We also take personally that you are thinking about things we are NOT going to do together instead of things we ARE going to do together.  Like, if you absolutely need to tell us that you never want to get married, perhaps you could then mention something fun that’s happening next year that we are DEFINITELY going to do.  We do not ever want to think that we are just a temporary pit stop in your life.  We have been the pit stop, and the pit stop is not good.

When women think of marriage, they think of commitment, and we’d kind of like to know that you have it, especially if we are willing to invest our time and love and devotion into having a relationship with you.  After a point, we are bitter and jaded from past experiences and don’t give our love or devotion out lightly.  We want to know that you’re worth it, and that you’re as invested in it as we are.  And, I am not talking about crappy relationships here - I am talking about good, healthy, loving relationships.

When men think of marriage, they painfully envision the financial and legal complications involved - not very romantic.  (To be fair, I realize that a lot of men get the shaft in a divorce, and I’m sure their reactions reflect that.)
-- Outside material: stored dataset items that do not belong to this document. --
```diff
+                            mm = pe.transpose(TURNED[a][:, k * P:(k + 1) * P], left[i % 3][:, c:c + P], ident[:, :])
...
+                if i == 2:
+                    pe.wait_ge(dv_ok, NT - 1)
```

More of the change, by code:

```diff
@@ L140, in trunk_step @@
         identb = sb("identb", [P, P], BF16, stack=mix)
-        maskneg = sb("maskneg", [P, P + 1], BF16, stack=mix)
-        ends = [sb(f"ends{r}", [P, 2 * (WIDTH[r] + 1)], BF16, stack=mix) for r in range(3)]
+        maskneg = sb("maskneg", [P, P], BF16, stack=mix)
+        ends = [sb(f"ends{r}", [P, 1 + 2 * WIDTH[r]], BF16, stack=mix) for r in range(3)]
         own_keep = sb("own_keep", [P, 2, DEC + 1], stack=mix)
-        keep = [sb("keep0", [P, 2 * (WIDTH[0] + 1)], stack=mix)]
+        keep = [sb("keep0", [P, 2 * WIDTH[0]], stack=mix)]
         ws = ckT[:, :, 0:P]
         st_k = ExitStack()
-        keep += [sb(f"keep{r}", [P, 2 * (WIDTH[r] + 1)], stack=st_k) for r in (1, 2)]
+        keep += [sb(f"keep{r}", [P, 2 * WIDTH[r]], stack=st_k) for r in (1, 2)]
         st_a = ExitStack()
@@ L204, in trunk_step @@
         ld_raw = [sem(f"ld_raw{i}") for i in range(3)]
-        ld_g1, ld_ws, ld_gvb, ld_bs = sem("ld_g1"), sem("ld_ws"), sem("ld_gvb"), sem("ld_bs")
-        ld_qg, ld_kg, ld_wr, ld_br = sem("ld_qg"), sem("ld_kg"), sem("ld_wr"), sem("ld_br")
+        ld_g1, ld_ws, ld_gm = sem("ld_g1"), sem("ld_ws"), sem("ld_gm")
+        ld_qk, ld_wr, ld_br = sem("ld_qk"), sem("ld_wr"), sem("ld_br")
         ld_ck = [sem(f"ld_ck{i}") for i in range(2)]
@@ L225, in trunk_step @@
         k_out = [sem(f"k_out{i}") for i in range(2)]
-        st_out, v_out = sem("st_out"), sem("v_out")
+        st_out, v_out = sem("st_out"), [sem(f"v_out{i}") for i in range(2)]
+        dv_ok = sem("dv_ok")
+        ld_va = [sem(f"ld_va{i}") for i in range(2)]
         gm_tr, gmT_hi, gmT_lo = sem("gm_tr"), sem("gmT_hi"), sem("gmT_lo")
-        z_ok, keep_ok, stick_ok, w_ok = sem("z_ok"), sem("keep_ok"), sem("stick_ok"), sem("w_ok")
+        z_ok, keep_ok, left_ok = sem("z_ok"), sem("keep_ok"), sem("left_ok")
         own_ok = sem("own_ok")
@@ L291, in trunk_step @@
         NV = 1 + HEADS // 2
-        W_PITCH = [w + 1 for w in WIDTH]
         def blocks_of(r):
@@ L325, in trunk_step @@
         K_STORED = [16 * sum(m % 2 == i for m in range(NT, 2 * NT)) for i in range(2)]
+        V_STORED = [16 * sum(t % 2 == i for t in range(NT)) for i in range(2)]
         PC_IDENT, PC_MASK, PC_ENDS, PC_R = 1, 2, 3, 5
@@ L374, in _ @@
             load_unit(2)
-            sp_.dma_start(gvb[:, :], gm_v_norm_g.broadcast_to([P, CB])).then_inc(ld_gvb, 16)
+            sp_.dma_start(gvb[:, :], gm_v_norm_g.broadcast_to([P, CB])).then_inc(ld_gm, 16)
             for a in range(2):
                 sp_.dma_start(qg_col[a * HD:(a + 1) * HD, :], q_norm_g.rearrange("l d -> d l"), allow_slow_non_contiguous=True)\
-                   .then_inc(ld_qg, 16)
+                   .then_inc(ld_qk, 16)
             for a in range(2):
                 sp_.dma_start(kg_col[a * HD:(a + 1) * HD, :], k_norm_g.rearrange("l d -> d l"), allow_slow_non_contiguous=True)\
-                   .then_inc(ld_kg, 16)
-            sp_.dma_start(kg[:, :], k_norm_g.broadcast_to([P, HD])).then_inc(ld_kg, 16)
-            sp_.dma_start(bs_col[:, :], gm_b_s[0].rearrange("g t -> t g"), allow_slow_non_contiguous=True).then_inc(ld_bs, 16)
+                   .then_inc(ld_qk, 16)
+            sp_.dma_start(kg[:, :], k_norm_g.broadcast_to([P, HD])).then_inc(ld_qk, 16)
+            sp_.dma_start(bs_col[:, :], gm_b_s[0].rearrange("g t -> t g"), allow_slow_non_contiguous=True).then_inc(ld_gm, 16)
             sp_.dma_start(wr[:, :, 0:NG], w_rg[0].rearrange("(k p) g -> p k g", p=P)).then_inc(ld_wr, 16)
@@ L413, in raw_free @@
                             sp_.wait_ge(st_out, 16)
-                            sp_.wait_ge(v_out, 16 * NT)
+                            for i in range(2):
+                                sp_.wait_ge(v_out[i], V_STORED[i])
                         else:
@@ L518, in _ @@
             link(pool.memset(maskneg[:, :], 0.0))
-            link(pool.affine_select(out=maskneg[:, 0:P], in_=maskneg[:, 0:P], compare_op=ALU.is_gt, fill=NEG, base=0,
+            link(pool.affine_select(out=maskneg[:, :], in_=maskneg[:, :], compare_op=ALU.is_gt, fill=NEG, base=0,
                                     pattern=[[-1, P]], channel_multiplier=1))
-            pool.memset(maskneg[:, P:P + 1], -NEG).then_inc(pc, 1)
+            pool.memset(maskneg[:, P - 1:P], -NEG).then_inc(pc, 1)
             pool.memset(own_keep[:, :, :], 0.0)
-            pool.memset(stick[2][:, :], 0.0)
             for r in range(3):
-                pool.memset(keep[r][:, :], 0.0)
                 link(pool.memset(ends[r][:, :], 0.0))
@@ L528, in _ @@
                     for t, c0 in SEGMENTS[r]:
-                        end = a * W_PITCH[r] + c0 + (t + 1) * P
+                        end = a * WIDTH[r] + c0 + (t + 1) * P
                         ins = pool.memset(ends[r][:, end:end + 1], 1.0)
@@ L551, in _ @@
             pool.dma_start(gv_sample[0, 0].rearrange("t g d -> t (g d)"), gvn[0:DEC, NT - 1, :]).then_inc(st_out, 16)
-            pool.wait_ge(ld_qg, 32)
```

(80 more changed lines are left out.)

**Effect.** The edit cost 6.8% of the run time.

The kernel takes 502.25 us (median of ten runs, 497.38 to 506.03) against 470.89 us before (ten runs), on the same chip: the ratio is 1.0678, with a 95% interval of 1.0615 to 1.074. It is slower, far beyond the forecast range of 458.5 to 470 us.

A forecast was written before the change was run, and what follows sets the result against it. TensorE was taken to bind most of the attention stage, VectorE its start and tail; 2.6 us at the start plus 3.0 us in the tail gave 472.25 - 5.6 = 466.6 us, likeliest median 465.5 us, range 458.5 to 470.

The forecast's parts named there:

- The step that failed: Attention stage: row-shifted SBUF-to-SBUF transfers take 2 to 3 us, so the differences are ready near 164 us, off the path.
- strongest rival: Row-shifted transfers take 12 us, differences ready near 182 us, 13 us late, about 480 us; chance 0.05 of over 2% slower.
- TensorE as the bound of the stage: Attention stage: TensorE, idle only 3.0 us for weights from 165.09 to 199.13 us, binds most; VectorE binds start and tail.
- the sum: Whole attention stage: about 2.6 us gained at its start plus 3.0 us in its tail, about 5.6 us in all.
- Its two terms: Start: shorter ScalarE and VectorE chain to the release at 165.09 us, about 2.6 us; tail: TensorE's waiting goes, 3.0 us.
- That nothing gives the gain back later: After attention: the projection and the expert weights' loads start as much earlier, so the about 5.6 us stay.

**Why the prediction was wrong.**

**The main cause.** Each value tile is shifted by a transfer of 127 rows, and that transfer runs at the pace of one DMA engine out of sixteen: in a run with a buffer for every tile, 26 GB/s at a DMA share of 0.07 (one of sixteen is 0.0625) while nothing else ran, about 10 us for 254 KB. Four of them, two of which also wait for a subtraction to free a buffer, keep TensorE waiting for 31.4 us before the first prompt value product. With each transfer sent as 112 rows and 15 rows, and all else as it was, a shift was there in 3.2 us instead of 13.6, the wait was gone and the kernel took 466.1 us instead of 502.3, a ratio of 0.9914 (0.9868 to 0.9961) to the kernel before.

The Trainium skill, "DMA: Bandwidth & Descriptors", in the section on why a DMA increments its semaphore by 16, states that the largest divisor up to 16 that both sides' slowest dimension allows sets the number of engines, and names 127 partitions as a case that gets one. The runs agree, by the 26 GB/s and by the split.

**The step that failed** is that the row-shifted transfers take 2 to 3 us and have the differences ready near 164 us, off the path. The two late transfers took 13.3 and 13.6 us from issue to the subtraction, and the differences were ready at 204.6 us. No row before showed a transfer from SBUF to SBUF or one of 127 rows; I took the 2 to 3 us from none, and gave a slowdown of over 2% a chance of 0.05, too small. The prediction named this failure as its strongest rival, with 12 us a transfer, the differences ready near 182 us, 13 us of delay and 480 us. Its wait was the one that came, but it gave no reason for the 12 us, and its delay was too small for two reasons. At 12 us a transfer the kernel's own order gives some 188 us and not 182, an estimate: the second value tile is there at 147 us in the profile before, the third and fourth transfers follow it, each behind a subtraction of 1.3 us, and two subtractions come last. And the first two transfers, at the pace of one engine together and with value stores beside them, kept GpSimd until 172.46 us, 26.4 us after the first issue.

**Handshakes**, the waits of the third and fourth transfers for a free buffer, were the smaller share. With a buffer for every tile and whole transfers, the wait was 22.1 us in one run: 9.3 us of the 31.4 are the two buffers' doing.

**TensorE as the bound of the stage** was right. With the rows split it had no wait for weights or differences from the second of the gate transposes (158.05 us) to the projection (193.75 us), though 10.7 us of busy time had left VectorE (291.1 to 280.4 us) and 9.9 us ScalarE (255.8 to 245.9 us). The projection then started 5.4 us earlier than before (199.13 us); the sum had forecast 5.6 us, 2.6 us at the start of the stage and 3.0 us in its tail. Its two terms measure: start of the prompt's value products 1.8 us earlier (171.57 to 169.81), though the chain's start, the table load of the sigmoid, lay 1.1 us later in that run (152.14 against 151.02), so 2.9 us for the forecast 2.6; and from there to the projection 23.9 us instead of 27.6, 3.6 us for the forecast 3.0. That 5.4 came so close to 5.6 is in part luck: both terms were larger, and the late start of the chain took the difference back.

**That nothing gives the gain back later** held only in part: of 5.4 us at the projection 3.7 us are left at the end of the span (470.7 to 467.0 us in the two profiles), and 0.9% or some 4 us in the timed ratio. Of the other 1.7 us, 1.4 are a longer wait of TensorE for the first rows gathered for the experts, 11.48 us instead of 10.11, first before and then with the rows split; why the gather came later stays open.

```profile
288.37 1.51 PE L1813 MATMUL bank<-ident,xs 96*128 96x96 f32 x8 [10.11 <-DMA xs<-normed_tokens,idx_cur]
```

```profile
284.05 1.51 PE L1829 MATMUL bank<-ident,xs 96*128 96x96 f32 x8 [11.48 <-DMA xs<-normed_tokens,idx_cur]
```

To me, a marriage is a union of two people centered around common goals and interests that has no foreseeable or predictable conclusion.  It is a coming together of two people who make each other happy and want to continue to do so.  It is a dance of consideration and trust and communication.  “Getting married” is just a legal transaction.  It does not define a couple’s relationship and shouldn’t be necessary in order to be happy.

So, guys, next time you’re maybe feeling a little scared about expectations or are just freaking out because you forgot what it was like to be blindingly happy, try to choose your words carefully.  Remember, our egos are as fragile as yours.